*REQUIRED ACTION*
Please give again, exactly and only, the stretch of lines from the one containing "L1_gnn_w2: float32 [64, 512, 256]" to the end of the entries below.
^^^^
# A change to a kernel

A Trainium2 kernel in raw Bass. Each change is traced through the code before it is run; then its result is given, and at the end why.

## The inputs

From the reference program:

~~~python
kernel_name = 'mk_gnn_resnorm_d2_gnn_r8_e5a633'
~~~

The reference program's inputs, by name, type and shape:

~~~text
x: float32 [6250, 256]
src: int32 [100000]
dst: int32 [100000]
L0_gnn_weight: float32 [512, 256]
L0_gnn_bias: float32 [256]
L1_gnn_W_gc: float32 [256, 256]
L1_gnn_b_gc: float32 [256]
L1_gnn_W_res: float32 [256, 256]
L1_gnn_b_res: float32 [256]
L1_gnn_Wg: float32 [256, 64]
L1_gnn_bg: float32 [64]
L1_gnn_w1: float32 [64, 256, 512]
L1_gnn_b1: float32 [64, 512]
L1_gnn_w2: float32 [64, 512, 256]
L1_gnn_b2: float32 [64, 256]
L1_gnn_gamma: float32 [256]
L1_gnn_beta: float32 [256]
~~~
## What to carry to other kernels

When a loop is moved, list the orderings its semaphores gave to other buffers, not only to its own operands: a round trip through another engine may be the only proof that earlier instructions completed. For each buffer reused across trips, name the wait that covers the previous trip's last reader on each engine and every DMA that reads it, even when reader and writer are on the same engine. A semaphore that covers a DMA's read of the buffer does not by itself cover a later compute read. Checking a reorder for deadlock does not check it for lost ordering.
^^^^
*ANSWER TO THE PROBLEM*
L1_gnn_w2: float32 [64, 512, 256]
L1_gnn_b2: float32 [64, 256]
L1_gnn_gamma: float32 [256]
L1_gnn_beta: float32 [256]
~~~
## What to carry to other kernels

When a loop is moved, list the orderings its semaphores gave to other buffers, not only to its own operands: a round trip through another engine may be the only proof that earlier instructions completed. For each buffer reused across trips, name the wait that covers the previous trip's last reader on each engine and every DMA that reads it, even when reader and writer are on the same engine. A semaphore that covers a DMA's read of the buffer does not by itself cover a later compute read. Checking a reorder for deadlock does not check it for lost ordering.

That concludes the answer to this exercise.